Levine, Judith (radical
feminist, writer)
“Men's sexuality is mean and
violent, and men so powerful that they can 'reach WITHIN women to
fuck/construct us from the inside out.' Satan-like, men possess women, making
their wicked fantasies and desires women's own. A woman who has sex with a man,
therefore, does so against her will, 'even if she does not feel forced.”
(Judith Levine, My Enemy, My Love: Women,
Masculinity, and the Dilemmas of Gender, Doubleday, 1992)
“I feel what they feel:
man-hating, that volatile admixture of pity, contempt, disgust, envy,
alienation, fear, and rage at men.
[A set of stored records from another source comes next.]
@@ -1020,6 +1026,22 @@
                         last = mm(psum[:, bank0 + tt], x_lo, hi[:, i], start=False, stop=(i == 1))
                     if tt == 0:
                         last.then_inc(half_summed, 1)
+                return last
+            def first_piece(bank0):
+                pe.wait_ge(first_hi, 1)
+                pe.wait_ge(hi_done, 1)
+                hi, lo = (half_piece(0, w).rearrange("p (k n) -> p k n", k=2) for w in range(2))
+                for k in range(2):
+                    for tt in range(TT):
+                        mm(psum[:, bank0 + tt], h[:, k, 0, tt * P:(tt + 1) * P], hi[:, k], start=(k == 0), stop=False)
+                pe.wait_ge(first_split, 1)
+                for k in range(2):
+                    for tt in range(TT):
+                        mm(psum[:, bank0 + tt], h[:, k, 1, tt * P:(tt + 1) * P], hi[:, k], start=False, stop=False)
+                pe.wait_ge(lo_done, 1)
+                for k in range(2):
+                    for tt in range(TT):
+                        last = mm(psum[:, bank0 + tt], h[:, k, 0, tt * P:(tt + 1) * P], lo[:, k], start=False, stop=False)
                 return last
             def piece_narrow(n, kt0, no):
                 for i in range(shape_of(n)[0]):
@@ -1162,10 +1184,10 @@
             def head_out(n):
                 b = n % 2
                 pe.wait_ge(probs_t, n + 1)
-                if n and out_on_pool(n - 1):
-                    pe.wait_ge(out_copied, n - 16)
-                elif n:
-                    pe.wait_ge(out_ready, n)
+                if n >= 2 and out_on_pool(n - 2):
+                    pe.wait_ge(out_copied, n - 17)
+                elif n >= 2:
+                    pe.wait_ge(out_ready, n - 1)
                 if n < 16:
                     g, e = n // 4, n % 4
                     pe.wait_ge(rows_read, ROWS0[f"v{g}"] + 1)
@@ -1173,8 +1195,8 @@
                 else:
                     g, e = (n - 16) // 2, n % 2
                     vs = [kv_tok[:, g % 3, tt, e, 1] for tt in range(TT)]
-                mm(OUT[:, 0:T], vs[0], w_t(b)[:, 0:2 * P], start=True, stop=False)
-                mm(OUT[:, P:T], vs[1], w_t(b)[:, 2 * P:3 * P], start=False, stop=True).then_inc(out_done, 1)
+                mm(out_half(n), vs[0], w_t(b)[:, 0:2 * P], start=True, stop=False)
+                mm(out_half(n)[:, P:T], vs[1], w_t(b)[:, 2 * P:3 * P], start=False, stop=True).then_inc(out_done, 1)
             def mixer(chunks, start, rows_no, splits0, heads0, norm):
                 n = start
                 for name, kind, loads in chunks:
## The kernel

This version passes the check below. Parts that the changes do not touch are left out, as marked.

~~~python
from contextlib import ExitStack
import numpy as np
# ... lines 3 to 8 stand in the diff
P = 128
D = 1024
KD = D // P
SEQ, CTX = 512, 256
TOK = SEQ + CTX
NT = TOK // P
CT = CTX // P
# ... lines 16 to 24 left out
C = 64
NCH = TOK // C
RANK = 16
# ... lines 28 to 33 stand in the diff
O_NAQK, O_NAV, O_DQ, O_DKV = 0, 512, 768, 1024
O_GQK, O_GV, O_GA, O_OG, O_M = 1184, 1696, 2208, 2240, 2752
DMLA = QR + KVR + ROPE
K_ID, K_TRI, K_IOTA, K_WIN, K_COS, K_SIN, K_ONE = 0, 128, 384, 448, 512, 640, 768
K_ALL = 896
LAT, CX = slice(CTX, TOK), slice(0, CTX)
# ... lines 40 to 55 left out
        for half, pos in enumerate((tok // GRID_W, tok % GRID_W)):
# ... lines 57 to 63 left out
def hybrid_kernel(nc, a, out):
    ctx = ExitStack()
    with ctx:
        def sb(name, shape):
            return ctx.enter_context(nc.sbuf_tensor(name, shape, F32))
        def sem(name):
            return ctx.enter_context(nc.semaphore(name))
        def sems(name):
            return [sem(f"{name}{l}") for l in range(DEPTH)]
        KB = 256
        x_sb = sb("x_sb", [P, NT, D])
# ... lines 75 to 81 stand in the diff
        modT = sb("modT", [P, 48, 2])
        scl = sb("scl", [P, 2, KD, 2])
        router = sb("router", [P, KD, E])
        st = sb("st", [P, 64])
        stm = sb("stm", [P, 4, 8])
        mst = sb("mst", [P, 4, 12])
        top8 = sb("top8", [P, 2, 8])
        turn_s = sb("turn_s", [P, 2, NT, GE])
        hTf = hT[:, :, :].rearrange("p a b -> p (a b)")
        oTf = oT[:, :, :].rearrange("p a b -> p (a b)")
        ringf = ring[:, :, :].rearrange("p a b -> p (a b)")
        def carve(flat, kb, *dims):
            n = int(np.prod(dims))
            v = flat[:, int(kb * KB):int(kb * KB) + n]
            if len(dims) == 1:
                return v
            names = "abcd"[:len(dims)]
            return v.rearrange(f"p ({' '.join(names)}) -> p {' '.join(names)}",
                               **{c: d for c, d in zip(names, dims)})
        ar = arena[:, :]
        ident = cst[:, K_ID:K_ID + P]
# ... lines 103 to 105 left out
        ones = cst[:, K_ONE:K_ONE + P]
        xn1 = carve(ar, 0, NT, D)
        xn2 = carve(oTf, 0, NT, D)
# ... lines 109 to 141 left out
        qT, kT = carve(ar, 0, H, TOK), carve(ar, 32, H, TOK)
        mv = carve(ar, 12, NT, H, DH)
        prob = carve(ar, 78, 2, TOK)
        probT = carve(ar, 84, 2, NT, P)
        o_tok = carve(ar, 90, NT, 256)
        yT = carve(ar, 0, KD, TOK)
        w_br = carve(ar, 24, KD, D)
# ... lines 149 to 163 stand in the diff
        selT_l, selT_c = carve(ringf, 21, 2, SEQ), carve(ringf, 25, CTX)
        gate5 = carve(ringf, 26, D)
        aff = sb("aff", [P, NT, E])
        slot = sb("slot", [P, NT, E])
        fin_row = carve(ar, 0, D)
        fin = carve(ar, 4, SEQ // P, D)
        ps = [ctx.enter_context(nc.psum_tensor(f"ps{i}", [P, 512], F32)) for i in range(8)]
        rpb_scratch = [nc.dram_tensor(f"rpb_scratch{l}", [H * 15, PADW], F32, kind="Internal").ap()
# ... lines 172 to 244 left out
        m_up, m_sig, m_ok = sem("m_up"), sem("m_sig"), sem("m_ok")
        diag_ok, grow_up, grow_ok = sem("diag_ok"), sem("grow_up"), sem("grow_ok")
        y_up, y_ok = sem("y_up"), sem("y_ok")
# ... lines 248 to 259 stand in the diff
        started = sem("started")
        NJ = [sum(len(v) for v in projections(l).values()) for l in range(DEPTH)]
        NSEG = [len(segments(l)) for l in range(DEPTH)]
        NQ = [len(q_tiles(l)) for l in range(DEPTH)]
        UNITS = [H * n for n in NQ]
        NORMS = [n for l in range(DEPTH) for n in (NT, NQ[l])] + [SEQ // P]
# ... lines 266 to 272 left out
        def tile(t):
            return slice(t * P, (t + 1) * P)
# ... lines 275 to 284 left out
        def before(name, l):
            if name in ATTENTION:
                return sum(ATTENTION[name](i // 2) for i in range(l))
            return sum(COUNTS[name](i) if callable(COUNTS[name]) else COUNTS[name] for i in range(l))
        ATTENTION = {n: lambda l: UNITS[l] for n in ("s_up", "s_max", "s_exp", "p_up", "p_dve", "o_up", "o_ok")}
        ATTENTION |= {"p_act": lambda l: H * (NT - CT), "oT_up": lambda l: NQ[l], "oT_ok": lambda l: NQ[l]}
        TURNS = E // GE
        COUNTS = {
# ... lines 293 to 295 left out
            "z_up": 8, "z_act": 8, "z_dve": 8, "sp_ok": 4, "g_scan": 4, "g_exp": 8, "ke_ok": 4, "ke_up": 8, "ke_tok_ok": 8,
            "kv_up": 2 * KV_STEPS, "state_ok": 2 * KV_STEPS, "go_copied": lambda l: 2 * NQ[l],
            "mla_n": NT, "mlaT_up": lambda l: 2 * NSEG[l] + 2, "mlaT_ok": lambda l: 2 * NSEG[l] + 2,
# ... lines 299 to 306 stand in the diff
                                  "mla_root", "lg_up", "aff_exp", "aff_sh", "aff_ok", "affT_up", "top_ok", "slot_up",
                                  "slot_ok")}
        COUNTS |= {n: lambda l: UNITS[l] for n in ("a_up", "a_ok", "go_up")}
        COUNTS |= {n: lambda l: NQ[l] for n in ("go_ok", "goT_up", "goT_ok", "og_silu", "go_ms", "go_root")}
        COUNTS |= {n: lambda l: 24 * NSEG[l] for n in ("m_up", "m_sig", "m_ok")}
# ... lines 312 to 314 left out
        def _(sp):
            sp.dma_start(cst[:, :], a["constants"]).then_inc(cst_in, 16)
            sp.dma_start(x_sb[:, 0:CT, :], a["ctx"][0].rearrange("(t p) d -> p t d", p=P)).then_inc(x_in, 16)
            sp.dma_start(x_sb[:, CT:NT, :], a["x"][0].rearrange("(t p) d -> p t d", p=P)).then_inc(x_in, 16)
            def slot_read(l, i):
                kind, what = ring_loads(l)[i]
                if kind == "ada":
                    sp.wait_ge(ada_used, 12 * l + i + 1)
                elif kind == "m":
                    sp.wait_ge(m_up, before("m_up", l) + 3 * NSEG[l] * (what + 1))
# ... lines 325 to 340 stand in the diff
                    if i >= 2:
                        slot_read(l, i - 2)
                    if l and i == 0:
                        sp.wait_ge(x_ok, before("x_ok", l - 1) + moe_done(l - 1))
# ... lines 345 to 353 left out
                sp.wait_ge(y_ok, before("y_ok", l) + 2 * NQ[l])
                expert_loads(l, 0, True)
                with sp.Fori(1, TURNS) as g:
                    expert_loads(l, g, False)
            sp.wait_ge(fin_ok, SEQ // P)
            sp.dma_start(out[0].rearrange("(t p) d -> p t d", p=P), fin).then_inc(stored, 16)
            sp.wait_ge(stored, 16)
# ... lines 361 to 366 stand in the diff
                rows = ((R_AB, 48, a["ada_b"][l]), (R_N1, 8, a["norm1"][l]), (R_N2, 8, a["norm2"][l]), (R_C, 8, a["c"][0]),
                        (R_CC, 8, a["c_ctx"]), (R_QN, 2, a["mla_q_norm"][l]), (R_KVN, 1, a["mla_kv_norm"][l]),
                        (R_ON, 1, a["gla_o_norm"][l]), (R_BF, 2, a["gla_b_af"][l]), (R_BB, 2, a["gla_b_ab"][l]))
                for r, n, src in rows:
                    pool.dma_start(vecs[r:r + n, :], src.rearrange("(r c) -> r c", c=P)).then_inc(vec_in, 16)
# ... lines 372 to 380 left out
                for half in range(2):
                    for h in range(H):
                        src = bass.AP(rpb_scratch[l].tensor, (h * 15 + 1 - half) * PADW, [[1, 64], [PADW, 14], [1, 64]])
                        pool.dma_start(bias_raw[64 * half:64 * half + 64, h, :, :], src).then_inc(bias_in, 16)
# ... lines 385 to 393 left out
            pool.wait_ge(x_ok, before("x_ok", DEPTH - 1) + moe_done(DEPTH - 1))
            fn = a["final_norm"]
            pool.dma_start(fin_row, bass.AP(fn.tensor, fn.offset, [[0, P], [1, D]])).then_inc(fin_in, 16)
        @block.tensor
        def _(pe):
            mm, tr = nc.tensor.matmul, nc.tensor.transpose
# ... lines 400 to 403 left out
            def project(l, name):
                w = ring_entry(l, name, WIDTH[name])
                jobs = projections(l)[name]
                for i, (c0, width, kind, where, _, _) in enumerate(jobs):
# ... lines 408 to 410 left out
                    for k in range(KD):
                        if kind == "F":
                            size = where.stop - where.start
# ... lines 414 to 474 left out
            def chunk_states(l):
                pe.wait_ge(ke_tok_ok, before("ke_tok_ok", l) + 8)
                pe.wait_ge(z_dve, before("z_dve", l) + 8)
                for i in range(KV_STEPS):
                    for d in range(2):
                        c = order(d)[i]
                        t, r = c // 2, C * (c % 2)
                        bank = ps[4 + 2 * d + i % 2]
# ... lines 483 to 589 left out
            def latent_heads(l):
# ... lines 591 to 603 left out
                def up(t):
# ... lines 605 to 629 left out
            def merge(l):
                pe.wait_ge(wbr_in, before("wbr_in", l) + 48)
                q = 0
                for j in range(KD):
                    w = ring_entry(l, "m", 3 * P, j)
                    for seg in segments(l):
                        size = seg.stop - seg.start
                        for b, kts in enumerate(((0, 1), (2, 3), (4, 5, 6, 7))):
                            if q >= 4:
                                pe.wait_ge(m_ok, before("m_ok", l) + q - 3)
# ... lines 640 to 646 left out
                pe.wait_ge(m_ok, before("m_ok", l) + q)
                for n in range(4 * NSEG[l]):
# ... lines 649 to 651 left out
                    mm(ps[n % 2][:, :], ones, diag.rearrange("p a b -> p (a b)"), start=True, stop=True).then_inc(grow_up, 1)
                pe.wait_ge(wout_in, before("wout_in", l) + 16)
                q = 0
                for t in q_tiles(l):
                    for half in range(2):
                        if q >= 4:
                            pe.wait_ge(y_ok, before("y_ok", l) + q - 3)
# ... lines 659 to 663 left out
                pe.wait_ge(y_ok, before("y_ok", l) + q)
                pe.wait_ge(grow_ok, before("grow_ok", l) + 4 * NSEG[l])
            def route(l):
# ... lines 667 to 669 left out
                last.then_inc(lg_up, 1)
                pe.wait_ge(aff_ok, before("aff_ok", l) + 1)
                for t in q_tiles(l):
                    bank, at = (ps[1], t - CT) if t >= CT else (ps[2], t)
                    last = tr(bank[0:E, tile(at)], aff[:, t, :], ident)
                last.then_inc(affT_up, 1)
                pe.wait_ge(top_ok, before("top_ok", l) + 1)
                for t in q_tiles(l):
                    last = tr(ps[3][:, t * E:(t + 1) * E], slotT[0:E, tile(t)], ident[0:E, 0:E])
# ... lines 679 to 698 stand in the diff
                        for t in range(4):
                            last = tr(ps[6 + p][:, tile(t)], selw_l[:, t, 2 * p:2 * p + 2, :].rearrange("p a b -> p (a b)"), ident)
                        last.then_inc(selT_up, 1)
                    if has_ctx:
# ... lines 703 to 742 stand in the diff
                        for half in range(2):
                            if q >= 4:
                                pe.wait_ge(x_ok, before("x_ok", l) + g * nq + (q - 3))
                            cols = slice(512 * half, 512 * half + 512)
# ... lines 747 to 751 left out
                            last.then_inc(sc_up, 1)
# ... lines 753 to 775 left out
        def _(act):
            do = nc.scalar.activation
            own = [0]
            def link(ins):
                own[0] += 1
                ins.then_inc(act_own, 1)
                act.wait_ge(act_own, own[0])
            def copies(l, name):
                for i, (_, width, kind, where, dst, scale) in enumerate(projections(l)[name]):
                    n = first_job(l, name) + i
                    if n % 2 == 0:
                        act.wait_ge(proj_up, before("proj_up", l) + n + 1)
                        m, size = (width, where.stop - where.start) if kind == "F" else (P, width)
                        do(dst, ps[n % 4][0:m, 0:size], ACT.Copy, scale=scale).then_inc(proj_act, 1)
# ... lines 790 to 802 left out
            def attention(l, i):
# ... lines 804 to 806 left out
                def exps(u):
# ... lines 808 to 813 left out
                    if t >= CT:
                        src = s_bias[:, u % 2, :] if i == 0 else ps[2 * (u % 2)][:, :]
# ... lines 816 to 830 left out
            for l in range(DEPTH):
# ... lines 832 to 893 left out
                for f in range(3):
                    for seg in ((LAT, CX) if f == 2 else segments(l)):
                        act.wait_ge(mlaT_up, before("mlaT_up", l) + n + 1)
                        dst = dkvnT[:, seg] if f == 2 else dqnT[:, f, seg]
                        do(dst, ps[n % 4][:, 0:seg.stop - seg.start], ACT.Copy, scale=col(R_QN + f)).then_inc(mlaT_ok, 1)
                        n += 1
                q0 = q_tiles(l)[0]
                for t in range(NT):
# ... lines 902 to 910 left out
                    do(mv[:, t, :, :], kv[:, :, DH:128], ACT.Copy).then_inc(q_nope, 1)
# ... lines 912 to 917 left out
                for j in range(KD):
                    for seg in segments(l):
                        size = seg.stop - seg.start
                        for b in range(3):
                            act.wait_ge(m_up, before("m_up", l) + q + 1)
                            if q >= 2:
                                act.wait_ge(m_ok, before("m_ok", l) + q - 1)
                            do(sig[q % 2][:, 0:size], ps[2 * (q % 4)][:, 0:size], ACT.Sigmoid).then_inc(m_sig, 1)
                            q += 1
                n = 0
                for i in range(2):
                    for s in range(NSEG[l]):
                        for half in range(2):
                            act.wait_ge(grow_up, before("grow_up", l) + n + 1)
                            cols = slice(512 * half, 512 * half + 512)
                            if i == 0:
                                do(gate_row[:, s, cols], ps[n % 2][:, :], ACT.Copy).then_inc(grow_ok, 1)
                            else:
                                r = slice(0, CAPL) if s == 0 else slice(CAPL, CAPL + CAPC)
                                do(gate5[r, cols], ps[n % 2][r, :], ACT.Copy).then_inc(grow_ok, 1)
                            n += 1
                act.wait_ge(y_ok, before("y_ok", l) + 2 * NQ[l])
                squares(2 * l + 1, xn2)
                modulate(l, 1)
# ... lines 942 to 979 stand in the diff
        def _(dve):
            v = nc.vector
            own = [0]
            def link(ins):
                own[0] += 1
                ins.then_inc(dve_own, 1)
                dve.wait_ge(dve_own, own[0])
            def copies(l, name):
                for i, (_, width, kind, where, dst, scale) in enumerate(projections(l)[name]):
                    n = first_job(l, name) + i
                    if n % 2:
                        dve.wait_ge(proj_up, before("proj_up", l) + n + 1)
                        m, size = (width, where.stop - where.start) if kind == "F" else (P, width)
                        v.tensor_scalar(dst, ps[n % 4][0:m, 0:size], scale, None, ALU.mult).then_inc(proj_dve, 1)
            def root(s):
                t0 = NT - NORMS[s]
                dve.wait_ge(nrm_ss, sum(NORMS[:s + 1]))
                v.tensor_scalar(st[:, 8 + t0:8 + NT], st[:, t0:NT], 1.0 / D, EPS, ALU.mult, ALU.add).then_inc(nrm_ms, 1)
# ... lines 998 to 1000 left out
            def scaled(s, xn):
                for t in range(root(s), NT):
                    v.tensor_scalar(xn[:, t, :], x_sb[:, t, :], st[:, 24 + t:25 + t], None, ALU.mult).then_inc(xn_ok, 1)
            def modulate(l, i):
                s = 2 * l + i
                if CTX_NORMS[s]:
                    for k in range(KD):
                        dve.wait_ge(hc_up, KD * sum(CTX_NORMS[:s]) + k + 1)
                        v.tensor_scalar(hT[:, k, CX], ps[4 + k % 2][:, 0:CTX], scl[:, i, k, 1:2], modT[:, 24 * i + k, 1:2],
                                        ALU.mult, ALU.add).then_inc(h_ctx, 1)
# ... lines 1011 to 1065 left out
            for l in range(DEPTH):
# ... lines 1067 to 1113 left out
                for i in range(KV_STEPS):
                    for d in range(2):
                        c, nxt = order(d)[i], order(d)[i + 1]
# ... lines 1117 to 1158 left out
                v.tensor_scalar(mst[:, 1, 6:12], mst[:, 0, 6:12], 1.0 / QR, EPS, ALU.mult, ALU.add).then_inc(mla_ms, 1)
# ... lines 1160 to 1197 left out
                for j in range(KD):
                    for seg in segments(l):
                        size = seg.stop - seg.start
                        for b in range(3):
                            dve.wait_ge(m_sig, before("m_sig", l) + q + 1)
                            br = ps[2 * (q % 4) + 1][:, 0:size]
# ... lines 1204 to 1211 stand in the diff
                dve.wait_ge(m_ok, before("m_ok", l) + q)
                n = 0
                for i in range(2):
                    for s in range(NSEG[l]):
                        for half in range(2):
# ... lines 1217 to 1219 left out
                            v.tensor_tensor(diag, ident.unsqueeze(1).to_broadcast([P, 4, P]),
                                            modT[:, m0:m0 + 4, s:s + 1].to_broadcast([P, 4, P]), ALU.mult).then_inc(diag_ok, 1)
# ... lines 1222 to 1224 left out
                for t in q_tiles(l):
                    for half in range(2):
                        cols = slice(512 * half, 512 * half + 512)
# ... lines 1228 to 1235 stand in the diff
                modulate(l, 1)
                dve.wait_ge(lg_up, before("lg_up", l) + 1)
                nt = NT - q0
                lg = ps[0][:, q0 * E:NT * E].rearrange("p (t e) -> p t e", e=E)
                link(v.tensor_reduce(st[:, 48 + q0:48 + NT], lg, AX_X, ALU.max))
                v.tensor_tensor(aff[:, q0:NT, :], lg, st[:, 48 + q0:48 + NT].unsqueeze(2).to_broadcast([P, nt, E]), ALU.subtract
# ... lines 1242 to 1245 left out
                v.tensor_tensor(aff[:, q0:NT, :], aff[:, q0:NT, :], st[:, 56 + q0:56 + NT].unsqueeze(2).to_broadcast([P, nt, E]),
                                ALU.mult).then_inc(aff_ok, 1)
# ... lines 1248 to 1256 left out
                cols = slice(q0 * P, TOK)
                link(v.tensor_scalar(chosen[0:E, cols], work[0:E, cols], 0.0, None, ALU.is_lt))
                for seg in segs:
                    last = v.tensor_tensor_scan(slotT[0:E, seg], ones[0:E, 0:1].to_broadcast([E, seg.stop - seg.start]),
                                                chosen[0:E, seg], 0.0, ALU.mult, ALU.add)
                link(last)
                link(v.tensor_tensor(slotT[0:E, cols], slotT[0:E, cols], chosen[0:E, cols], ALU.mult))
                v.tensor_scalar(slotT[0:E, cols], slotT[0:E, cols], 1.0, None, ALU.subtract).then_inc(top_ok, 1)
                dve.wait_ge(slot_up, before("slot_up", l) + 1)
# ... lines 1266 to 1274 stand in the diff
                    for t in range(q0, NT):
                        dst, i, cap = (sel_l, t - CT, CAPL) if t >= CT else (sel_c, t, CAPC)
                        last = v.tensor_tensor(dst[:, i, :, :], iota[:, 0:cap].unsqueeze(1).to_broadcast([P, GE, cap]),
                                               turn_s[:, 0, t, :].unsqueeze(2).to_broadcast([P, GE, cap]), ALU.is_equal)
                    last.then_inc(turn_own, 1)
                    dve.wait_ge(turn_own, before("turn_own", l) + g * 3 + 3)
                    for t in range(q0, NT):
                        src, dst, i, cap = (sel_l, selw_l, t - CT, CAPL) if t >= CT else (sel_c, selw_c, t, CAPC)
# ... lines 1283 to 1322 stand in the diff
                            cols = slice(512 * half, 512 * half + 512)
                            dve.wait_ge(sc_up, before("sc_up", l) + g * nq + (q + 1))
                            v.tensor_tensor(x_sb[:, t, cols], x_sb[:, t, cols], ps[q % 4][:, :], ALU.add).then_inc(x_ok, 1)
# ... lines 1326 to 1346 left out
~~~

It is hatred not only for the anonymous man
who makes sucking noises on the street, not only for the rapist or the judge
who acquits him, but for what the Greeks called philo-aphilos, 'hate in love,'
for the men women share their lives with--husbands, lovers, friends, fathers,
brothers, sons, coworkers.” (Judith Levine, My Enemy, My Love: Women, Masculinity, and the Dilemmas of Gender,
Doubleday, 1992)
“There are no boundaries between
affectionate sex and slavery in (the male) world. Distinctions between pleasure
and danger are academic; the dirty-laundry list of 'sex acts'...includes rape,
foot binding, fellatio, intercourse, auto eroticism, incest, anal intercourse,
use and production of pornography, cunnilingus, sexual harassment, and murder. All sex must stop before male supremacy will be defeated:
... We know of no exception to male supremacist sex. ... We therefore
name intercourse, penetration, and all other sex acts as integral parts of the
male gender construction, which is sex; and we criticise them as oppressive to
women. We name orgasm as the epistemological mark of the sexual, and we
therefore criticise it too as oppressive to women. ... If it doesn't
subordinate women, it's not sex.” (commenting
on a document from Women Against Sex: A Southern Women's Writing Collective
- Sex Resistance in Heterosexual
Arrangements, 1987)
MacKinnon,
Catherine (Professor of Law at the
University of Michigan and the University of Chicago Law Schools, radical
feminist, writer)
“Politically, I call it rape
whenever a woman has sex and feels violated. You might think that's too broad.
I'm not talking about sending all of you men to jail for that.” (Catherine
MacKinnon, Feminism Unmodified: Discourses of Life and Law - A Rally Against
Rape, Harvard University Press, 1987)
“Feminism stresses the
indistinguishability of prostitution, marriage, and sexual harassment.”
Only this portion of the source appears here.